*What the task asks*
Could you return every line of the records below that contains the word "None"?

Records contained in a dataset
────────────────

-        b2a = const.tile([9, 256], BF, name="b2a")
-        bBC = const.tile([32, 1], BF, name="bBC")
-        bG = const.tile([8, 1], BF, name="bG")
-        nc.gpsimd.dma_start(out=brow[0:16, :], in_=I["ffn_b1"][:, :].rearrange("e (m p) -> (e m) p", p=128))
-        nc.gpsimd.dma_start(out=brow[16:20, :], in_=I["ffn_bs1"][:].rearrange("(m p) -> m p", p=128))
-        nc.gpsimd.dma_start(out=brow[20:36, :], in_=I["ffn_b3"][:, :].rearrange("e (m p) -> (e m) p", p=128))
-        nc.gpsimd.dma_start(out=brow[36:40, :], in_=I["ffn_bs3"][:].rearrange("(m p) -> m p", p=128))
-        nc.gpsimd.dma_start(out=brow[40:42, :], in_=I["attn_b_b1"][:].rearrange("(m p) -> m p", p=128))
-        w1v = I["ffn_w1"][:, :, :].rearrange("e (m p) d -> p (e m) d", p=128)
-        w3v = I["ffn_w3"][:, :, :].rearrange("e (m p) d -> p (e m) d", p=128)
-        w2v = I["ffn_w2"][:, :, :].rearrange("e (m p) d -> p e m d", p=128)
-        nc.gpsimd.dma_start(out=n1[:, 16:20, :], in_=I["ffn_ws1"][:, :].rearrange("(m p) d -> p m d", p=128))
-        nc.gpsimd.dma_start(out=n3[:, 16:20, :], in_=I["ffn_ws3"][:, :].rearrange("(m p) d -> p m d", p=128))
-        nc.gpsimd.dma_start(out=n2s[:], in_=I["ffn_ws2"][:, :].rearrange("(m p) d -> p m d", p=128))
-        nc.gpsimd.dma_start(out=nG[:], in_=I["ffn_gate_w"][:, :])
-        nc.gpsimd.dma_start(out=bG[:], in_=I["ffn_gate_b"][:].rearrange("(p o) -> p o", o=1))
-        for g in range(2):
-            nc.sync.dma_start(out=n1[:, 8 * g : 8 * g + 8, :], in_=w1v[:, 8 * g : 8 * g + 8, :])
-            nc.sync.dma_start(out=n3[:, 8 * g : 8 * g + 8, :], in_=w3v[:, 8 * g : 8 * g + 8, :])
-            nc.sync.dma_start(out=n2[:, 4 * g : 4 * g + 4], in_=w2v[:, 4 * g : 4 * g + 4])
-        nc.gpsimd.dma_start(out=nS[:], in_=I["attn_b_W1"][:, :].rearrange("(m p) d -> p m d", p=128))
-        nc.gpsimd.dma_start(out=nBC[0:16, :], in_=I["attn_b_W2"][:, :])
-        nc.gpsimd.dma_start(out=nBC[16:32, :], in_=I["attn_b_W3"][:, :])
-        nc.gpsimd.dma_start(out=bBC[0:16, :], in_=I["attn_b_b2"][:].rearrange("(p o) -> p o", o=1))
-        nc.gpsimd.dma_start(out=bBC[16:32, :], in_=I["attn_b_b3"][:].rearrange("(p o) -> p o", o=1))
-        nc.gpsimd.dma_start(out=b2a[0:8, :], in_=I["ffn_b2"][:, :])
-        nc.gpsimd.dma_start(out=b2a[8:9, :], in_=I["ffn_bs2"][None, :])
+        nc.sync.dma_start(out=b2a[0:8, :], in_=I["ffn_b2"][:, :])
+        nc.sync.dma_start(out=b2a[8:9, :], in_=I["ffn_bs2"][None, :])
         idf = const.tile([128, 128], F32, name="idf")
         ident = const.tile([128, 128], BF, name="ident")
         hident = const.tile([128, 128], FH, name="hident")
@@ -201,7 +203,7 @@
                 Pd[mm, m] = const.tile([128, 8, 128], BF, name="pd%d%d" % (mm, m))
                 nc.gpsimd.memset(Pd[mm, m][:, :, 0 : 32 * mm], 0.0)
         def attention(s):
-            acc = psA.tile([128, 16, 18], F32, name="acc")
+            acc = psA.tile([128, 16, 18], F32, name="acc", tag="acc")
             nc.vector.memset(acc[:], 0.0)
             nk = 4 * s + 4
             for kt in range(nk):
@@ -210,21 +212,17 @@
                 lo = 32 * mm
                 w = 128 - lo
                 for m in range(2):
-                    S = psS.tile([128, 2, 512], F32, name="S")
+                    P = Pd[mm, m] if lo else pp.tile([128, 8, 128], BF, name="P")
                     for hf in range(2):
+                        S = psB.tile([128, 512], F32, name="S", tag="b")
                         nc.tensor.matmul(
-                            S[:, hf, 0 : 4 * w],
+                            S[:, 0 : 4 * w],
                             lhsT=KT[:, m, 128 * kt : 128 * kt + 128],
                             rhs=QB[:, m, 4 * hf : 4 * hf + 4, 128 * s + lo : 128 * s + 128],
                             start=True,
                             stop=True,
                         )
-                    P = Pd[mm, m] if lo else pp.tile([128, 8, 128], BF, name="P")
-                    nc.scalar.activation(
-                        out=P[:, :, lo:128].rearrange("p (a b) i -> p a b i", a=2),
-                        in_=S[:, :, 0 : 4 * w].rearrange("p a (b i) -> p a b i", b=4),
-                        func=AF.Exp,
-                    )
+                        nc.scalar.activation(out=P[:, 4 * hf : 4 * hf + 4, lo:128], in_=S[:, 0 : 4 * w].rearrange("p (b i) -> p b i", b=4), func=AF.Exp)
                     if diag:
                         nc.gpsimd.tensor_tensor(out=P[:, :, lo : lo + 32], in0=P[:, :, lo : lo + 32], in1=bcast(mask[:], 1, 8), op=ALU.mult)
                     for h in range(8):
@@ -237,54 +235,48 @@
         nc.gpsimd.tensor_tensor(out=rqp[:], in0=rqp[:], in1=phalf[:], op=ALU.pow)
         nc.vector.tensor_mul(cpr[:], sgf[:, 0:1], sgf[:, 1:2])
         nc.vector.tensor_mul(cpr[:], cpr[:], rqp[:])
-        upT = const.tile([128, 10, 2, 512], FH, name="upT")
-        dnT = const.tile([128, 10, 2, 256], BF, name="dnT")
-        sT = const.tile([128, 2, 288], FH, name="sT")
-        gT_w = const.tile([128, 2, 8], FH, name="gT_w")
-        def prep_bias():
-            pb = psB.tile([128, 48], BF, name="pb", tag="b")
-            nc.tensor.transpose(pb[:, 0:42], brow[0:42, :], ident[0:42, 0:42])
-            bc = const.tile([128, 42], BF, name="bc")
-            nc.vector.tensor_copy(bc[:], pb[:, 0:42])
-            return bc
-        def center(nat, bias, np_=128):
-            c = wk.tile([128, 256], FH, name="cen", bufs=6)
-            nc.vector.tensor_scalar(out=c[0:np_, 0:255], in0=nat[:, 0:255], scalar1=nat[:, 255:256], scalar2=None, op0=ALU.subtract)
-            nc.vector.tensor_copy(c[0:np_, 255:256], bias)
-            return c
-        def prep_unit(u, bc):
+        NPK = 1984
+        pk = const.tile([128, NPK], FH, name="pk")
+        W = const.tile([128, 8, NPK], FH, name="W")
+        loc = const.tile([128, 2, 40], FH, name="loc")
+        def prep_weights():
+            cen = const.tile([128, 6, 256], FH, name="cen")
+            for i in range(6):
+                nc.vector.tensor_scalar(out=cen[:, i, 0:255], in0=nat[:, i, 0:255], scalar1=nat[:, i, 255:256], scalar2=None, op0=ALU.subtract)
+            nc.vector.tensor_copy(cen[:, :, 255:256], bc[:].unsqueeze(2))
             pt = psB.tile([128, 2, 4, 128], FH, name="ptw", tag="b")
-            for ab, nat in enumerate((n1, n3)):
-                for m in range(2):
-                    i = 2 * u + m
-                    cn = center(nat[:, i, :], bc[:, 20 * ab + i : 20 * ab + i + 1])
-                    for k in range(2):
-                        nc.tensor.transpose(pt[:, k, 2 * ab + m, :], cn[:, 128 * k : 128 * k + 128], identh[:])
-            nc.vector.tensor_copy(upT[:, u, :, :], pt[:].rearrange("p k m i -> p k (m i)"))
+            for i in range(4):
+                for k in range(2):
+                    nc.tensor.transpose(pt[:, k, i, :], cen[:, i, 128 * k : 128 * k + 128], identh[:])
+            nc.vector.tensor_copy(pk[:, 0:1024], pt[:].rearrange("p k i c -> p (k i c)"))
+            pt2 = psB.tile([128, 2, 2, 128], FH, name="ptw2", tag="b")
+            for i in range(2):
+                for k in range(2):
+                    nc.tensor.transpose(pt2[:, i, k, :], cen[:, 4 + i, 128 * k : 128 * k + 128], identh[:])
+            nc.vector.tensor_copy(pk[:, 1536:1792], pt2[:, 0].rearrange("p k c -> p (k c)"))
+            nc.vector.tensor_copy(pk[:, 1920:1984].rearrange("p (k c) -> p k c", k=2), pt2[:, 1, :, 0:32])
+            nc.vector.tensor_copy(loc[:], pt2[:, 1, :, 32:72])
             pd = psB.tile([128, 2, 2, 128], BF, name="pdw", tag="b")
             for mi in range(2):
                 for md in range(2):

────────────────

*Solution below*
-        nc.gpsimd.dma_start(out=b2a[8:9, :], in_=I["ffn_bs2"][None, :])
+        nc.sync.dma_start(out=b2a[8:9, :], in_=I["ffn_bs2"][None, :])
-            nc.vector.tensor_scalar(out=c[0:np_, 0:255], in0=nat[:, 0:255], scalar1=nat[:, 255:256], scalar2=None, op0=ALU.subtract)
+                nc.vector.tensor_scalar(out=cen[:, i, 0:255], in0=nat[:, i, 0:255], scalar1=nat[:, i, 255:256], scalar2=None, op0=ALU.subtract)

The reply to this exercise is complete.